In any geometric series, the term "common ratio" is used to describe the factor that each term is multiplied by to get the next term.
This value is crucial because it defines the growth or decay rate of the sequence. If the common ratio, denoted as \( r \), is greater than 1, the series will grow. If it is between 0 and 1, the series will shrink. For negative values, like in our example with \( r = -3 \), the series alternates between positive and negative values.
Calculating the common ratio involves comparing two consecutive terms of the sequence:

• If you know two terms, such as \( a_1 \) and \( a_2 \), find \( r \) by dividing \( a_2 \) by \( a_1 \).
• This verifies if there's consistency across the entire sequence.

The "sum of terms" in a geometric series refers to the total of the first \( n \) terms.
This sum can be calculated using a particular formula that depends on the first term, the common ratio, and the number of terms. The formula is:

• \( S_n = a_1 \frac{1-r^n}{1-r} \),

where:

• \( S_n \) is the sum of the first \( n \) terms,
• \( a_1 \) is the first term,
• \( r \) is the common ratio,
• \( n \) is the number of terms.

To find the sum, substitute the given values and solve the equation. For example, in our exercise, using the formula we've shown how to calculate the sum of the first 6 terms: \( S_6 = -182 \).
This sum provides insight into the behavior of the series over a set period.

A geometric sequence is a sequence of numbers where each term is found by multiplying the previous term by a constant, known as the common ratio. This defines the progression of the terms.
Key characteristics include:

• The first term, \( a_1 \), is given, initiating the sequence.
• Each subsequent term is the product of the previous term and the common ratio \( r \).

For example, in the sequence where \( a_1 = 1 \) and \( r = -3 \):
The terms generated would be 1, -3, 9, -27, etc.
You can easily spot the pattern by continually multiplying by \( -3 \). This consistent pattern allows for simple prediction and calculation of future terms.

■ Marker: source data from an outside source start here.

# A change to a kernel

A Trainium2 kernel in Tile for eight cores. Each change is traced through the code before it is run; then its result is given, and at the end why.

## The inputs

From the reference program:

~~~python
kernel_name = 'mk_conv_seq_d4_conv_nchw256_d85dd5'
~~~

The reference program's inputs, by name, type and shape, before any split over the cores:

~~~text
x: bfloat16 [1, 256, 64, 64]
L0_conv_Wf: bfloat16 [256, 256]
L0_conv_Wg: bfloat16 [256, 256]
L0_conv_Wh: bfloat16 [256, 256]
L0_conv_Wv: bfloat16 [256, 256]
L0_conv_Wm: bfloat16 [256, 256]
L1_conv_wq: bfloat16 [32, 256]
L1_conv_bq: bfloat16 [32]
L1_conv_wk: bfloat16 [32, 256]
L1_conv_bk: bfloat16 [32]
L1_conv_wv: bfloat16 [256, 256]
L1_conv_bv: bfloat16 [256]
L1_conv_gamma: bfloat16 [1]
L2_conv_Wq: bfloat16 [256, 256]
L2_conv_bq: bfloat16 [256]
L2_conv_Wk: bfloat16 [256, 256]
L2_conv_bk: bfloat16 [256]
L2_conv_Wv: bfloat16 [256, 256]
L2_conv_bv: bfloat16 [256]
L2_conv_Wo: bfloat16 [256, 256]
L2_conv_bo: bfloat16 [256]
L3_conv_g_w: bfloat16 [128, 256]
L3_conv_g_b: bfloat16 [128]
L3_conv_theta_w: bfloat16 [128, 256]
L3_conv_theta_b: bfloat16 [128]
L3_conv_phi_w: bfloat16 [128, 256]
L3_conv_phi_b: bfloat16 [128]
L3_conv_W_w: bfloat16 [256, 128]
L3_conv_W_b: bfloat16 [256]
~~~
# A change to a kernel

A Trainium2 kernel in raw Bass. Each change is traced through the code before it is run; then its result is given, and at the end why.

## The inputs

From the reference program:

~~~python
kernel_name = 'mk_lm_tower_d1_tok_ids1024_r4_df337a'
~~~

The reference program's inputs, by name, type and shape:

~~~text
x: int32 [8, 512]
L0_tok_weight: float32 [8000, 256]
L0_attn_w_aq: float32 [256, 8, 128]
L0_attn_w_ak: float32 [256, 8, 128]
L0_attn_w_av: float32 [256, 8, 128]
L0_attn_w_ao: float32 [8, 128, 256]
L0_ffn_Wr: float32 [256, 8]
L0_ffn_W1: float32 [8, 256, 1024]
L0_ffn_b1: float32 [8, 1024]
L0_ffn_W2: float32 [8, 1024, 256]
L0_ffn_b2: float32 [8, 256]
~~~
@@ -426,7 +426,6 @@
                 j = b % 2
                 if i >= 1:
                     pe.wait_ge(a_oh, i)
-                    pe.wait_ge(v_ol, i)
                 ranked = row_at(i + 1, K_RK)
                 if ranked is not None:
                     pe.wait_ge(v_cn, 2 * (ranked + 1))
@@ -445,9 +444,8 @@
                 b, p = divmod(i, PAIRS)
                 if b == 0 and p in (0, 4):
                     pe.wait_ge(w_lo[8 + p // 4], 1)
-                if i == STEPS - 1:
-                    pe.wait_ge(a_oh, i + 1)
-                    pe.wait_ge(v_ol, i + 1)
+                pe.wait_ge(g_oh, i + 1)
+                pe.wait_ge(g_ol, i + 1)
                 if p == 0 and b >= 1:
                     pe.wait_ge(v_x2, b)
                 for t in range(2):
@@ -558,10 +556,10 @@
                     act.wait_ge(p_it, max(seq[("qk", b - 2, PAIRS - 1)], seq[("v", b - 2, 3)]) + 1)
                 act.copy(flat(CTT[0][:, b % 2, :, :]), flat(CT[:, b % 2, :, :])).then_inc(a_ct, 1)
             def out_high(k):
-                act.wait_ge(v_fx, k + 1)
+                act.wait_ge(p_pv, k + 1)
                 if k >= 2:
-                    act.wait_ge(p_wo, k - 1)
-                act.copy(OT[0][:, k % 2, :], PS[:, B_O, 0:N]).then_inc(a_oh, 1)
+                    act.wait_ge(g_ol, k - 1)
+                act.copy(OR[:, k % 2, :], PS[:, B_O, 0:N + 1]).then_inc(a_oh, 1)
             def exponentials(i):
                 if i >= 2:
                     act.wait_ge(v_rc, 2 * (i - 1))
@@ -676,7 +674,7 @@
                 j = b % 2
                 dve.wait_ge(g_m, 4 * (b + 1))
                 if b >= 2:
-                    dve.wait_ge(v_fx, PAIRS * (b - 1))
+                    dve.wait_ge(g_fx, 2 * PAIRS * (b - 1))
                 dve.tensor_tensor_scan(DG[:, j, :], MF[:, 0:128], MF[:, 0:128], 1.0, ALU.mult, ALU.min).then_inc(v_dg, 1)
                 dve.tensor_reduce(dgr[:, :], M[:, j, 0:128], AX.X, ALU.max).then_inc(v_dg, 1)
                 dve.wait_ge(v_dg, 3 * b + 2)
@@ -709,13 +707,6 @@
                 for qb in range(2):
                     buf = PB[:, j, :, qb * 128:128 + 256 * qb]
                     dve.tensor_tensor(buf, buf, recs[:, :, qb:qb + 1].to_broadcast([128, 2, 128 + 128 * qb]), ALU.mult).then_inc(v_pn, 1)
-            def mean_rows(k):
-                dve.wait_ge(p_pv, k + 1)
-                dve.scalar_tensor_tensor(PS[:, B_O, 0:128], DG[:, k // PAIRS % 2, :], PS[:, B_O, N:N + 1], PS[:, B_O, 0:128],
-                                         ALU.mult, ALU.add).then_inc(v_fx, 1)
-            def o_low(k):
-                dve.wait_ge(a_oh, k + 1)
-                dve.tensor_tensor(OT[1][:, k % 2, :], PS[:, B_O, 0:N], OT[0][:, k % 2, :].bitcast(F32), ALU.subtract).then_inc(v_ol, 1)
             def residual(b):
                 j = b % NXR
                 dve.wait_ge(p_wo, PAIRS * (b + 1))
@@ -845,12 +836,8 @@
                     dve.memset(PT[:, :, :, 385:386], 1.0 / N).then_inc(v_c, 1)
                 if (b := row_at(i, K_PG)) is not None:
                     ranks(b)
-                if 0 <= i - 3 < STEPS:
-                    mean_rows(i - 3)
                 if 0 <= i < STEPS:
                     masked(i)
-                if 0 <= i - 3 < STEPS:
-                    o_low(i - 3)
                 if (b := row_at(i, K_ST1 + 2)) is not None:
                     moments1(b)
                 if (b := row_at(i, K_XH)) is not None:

The term formula for a geometric series, also known as the formula for the \( n \)-th term, is used to calculate any term in a geometric sequence without listing all the terms.
It is expressed as:

• \( a_n = a_1 \cdot r^{n-1} \),

where:

• \( a_n \) is the \( n \)-th term,
• \( a_1 \) is the first term,
• \( r \) is the common ratio,
• \( n \) denotes the number of terms.

This formula is crucial for verifying the position of any term within the sequence.
In our example, we used \( a_6 = 1 \cdot (-3)^{5} = -243 \).
This shows that the 6th term is indeed \( -243 \). By utilizing this formula, you can quickly determine any term's value without computing all previous terms.